Hi Musky, you're a beautiful, aware, intelligent being. You're going to be fine. It took me a week or so to get off Mirtazapine (30mg per day), I had horrible hallucinations and pretty severe withdrawals actually for a couple of days, nothing near as bad as lexapro though and short. For me it takes a month or so to feel any way "normal" after a few months on benzodiazepines or weed or any drugs actually.

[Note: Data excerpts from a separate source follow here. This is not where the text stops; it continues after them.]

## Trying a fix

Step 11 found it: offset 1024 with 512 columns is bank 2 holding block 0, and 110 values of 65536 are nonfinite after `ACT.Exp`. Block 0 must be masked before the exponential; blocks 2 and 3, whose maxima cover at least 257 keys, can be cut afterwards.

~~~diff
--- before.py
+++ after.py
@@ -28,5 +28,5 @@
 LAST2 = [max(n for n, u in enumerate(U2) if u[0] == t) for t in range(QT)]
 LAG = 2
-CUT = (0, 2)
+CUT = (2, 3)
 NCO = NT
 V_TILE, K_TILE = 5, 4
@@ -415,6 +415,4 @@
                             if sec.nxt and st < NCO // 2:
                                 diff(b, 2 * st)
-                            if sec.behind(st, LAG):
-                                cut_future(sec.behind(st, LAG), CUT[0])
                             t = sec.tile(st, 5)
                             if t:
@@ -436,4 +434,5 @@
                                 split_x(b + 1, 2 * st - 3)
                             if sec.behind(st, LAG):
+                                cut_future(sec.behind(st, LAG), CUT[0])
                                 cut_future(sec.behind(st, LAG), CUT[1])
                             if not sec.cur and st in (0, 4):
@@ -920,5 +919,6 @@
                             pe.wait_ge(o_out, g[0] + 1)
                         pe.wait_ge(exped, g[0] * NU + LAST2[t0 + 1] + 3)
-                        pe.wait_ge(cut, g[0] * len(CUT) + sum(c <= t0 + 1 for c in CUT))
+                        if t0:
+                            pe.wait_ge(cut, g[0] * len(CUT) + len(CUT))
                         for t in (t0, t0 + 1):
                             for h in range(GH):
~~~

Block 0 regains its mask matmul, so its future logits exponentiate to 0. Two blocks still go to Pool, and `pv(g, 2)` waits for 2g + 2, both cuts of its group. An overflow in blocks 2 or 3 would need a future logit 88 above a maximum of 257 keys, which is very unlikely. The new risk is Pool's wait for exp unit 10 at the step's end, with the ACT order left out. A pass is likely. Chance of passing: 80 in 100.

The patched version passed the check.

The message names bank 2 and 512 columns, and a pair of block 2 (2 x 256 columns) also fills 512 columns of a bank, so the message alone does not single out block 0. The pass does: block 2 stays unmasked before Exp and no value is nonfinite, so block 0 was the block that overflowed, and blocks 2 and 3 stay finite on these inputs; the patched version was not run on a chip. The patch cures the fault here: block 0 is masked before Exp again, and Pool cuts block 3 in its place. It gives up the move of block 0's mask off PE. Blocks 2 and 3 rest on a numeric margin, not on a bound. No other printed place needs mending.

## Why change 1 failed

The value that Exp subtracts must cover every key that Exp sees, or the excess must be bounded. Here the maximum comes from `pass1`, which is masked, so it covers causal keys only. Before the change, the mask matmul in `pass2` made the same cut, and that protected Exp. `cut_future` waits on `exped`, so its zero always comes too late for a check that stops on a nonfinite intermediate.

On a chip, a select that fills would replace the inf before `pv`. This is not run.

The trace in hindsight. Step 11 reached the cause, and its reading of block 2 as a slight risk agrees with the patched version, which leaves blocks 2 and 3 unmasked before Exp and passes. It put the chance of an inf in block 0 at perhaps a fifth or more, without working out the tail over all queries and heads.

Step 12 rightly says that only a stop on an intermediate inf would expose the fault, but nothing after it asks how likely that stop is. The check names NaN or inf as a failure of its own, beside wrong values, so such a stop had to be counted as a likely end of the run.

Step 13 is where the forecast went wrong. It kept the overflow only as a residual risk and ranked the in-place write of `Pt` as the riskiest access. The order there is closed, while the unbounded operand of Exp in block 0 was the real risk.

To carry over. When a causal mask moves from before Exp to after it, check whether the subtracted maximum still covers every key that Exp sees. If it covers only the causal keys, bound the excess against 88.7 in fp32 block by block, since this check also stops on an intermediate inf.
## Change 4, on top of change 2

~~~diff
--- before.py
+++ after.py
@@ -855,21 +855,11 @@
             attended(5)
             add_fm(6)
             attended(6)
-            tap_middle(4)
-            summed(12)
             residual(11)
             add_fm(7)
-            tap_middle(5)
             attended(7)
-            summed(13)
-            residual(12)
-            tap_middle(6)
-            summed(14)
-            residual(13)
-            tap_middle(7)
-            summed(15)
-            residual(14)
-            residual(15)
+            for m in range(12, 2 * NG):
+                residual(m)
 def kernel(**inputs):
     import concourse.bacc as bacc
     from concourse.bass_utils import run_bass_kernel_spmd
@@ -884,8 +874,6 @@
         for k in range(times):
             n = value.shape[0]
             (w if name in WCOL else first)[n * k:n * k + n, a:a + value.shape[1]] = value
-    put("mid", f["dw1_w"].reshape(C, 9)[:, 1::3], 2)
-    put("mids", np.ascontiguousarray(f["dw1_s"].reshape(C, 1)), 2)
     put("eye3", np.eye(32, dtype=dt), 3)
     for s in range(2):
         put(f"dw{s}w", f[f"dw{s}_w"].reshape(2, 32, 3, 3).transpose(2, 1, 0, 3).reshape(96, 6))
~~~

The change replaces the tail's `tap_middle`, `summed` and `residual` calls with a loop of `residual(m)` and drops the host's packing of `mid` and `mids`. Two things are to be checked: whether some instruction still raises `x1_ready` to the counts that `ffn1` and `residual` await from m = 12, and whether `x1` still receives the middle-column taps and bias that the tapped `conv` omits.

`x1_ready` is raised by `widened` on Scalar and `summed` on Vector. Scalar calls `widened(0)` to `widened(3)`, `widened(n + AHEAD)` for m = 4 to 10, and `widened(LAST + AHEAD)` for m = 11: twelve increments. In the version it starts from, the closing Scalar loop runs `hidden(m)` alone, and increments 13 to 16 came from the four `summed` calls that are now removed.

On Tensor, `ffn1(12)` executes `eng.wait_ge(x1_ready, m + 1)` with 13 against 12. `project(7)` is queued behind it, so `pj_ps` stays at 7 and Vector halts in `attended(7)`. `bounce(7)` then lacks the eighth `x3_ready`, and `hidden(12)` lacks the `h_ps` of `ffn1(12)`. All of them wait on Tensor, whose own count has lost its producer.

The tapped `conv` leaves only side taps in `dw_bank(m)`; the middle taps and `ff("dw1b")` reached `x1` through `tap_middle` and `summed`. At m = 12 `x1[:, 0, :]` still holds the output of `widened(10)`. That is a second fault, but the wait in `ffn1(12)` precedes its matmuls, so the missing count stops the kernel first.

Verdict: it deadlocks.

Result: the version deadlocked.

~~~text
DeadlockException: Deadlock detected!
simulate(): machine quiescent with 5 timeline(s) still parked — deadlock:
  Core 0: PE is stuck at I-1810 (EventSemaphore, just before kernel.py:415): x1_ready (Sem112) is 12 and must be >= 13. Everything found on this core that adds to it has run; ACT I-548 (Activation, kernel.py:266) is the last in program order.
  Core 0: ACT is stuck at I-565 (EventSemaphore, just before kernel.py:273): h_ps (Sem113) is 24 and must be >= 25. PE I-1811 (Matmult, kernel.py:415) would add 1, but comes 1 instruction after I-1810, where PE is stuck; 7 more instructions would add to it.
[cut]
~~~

But Remeron / Zispin is pretty clean as far as I'm concerned In the "antidepressant area". One of the best and easiest to come off in a massive market of consciousness manipulating toxic poisons.

Namaste

 

Re: Off Remeron update » Impermanence

Posted by johnnyj on September 10, 2006, at 10:04:52

In reply to Re: Off Remeron update, posted by Impermanence on September 10, 2006, at 9:41:29

Wow, you are the first person that has said it has been relatively easy to come off remeron. I guess we are all different.

 

Re: Off Remeron update » johnnyj

Posted by jules354 on September 10, 2006, at 17:27:40

In reply to Re: Off Remeron update » jules354, posted by johnnyj on September 9, 2006, at 20:44:24

hi johnnyj,

i'm sorry to hear the ocd and the sleeping have been bad. my thoughts are with you...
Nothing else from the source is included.